Le chaâbi face à l’UNESCO

El Hadj El Anka

Depuis quelque temps, une idée circule, parfois affirmée avec assurance : le chaâbi serait déjà classé au patrimoine mondial de l’UNESCO. La réalité est plus nuancée — et, en un sens, plus intéressante. Le chaâbi n’est pas encore inscrit sur la liste du patrimoine culturel immatériel de l’humanité. Il est candidat. En attente. À la croisée d’un héritage ancien et d’une reconnaissance internationale encore à conquérir.

La confusion est compréhensible. Le chaâbi est indissociable de la Casbah d’Alger, classée au patrimoine mondial de l’UNESCO depuis 1992. Cette médina, perchée au-dessus de la baie, est son berceau, son souffle, sa géographie intime. Mais juridiquement, la reconnaissance du site ne vaut pas reconnaissance de la musique. À ce jour, seule une grande musique populaire algérienne a franchi le seuil de l’UNESCO : le raï, inscrit en 2022. Une inscription qui a ouvert un chemin, et rendu crédible l’ambition algérienne pour d’autres traditions musicales majeures, dont le chaâbi.
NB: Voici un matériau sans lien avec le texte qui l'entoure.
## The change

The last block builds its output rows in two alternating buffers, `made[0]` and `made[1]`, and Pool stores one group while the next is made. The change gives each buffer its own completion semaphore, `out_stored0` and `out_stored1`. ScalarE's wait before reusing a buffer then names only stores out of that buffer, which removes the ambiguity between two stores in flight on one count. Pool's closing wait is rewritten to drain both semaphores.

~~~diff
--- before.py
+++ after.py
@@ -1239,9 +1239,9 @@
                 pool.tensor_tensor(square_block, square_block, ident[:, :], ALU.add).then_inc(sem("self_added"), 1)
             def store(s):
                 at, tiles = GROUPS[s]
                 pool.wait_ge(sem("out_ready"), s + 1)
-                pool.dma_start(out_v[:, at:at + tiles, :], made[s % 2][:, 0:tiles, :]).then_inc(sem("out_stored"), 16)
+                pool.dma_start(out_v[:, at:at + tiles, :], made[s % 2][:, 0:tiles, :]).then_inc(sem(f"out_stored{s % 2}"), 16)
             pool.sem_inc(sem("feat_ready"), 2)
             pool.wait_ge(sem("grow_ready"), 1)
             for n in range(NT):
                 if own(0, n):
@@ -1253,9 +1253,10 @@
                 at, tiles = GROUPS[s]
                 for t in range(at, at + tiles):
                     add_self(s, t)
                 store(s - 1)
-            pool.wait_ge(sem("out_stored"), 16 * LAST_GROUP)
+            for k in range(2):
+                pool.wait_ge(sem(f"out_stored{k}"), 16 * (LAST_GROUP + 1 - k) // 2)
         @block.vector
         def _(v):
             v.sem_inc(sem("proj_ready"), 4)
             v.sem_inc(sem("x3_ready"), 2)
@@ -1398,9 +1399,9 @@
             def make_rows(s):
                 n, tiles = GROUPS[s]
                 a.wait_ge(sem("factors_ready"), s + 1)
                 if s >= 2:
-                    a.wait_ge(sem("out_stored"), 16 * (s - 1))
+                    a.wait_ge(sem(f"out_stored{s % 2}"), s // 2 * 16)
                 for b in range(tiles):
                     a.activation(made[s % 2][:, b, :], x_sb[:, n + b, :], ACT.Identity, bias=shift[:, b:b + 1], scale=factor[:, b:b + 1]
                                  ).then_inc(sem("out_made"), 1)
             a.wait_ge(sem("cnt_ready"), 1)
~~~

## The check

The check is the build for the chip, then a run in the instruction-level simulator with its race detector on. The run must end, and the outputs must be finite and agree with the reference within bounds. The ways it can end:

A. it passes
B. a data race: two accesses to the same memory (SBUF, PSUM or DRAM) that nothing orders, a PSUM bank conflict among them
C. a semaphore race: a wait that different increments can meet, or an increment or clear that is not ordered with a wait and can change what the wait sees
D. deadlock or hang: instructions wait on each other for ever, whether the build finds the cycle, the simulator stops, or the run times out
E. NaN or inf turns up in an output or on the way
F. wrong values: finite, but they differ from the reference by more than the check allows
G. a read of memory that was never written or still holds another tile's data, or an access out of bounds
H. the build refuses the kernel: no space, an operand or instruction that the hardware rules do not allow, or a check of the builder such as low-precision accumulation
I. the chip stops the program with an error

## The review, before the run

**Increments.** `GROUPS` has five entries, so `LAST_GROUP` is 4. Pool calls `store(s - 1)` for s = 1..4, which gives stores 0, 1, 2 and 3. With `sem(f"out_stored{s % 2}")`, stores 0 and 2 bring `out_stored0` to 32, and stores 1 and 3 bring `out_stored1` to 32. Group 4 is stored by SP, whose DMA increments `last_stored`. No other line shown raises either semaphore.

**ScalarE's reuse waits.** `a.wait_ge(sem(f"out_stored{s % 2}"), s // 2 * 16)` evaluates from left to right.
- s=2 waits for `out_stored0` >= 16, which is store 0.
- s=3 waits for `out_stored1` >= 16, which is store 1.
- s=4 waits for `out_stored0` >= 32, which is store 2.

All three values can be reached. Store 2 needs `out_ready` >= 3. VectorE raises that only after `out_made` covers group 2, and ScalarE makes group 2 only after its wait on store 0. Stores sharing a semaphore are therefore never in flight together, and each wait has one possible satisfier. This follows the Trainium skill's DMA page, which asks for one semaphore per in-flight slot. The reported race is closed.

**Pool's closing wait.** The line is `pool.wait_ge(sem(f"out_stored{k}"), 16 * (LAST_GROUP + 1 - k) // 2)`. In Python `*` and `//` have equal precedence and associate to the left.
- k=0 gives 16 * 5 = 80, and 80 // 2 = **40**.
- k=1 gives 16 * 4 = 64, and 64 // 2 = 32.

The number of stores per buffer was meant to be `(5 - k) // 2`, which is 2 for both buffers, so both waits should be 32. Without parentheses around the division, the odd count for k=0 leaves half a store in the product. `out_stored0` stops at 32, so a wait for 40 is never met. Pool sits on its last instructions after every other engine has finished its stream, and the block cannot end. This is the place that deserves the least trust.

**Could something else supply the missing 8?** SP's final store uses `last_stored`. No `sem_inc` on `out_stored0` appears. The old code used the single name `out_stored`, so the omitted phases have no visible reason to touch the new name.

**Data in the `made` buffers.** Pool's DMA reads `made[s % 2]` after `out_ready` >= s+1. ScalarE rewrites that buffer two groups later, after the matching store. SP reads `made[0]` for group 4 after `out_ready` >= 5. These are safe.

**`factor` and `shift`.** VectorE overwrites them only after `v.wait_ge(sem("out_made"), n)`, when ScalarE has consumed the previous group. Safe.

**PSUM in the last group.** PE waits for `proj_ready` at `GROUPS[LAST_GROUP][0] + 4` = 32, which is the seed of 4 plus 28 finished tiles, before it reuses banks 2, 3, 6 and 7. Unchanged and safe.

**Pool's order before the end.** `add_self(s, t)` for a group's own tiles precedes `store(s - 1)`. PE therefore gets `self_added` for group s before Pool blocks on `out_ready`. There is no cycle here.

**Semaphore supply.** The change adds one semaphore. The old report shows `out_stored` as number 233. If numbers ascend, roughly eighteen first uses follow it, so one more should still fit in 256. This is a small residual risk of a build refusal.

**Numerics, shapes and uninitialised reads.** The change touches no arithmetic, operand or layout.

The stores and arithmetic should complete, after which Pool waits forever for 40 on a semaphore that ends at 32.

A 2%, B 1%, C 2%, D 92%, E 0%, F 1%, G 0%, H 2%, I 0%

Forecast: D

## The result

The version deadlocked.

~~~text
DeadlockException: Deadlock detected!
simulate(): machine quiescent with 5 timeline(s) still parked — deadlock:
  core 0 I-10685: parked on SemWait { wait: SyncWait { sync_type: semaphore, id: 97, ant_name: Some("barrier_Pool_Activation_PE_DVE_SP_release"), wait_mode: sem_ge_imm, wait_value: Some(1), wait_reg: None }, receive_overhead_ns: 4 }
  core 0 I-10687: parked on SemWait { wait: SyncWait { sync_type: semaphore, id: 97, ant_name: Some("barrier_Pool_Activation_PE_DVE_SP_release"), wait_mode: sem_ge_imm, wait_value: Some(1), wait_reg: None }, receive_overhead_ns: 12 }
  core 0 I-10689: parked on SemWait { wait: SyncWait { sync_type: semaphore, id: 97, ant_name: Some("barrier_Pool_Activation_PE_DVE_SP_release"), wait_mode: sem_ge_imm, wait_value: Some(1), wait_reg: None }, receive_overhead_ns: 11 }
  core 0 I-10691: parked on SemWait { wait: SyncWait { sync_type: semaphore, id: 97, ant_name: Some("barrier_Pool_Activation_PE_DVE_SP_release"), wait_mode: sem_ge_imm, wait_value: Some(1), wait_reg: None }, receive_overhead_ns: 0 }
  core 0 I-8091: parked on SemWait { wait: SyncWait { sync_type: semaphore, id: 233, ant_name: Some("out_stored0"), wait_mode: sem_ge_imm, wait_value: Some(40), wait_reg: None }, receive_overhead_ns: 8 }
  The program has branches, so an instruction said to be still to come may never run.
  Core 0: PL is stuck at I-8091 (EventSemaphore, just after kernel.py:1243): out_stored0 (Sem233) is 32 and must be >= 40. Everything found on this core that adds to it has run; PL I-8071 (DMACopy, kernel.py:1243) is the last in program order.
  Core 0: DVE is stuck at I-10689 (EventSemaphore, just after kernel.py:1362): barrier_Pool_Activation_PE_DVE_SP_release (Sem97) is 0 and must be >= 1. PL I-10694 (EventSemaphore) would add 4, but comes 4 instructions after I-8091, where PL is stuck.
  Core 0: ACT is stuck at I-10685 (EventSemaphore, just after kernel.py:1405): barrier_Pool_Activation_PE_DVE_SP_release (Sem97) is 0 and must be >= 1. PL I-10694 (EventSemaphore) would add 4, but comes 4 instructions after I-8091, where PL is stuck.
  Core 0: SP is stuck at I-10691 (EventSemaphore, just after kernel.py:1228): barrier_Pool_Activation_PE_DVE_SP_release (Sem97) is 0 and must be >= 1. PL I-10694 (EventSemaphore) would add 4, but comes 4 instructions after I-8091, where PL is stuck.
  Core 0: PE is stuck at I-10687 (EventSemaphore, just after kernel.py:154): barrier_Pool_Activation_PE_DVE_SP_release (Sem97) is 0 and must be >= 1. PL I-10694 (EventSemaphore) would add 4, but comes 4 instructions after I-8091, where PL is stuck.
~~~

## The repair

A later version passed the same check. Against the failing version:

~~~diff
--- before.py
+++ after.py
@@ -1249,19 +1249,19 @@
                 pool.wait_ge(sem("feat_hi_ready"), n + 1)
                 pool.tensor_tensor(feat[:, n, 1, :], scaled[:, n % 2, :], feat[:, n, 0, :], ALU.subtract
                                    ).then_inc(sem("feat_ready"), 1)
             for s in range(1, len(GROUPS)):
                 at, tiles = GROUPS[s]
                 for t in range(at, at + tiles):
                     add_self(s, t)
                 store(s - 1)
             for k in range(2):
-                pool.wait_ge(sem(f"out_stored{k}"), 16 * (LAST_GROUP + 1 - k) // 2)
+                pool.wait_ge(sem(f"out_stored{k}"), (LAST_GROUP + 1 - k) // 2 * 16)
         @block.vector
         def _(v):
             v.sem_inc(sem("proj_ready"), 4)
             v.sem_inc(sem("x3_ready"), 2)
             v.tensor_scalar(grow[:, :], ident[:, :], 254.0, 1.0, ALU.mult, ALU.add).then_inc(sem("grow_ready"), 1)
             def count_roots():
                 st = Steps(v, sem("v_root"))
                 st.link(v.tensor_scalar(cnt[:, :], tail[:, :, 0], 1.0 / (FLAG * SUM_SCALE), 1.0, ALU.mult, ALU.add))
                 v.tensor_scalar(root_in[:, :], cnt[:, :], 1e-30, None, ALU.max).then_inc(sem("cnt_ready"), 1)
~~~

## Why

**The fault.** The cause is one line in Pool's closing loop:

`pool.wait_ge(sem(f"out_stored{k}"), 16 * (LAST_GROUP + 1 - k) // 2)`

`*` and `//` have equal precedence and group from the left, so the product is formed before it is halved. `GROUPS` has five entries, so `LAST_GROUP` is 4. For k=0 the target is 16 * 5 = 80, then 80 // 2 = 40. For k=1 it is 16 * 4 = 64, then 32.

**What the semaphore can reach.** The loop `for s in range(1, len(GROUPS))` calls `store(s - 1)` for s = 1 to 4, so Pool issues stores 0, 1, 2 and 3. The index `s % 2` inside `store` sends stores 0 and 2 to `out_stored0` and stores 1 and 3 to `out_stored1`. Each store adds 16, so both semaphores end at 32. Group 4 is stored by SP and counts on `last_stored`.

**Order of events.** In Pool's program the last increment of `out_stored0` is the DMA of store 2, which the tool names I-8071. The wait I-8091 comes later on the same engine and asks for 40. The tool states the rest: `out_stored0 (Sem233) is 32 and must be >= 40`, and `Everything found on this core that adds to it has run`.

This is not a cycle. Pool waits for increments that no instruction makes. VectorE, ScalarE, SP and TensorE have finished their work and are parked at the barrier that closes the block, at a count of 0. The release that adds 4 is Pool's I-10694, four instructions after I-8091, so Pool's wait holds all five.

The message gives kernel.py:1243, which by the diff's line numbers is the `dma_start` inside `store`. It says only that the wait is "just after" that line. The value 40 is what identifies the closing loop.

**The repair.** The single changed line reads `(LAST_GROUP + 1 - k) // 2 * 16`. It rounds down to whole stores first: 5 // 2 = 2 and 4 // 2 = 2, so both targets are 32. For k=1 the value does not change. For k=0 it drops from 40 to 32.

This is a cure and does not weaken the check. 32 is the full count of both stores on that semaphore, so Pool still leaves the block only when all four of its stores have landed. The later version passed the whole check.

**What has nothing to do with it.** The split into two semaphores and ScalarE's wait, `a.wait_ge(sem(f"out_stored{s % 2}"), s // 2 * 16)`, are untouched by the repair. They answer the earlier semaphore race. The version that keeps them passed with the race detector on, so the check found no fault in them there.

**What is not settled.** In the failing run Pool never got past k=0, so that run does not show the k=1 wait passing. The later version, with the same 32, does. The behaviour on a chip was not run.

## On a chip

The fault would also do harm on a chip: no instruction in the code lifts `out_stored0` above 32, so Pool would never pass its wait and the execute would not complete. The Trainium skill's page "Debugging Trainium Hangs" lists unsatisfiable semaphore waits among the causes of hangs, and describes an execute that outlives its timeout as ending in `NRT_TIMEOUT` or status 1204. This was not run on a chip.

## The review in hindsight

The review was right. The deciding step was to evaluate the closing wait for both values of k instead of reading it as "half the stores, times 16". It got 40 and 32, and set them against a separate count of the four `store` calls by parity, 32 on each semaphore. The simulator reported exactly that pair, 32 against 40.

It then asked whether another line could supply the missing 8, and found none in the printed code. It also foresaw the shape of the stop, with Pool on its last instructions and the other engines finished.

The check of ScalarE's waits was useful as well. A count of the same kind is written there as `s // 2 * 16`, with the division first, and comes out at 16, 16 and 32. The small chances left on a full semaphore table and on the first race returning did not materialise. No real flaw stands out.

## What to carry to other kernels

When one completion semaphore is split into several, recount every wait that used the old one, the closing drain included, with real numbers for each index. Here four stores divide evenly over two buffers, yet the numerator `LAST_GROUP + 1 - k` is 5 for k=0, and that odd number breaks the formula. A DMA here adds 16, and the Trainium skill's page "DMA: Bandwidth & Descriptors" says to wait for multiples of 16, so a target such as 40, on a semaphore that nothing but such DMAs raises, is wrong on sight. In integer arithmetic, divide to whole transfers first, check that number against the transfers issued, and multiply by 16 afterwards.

Une musique née d’un lieu, façonnée par le temps

Le chaâbi apparaît au début du XXᵉ siècle, dans les ruelles de la Casbah. Il ne naît pas ex nihilo. Il hérite de la musique arabo-andalouse, du melhoun maghrébin, de poèmes parfois médiévaux, transmis oralement bien avant d’être fixés par l’écriture. Le chaâbi est une musique savante devenue populaire, une poésie exigeante descendue dans la rue sans jamais s’y perdre.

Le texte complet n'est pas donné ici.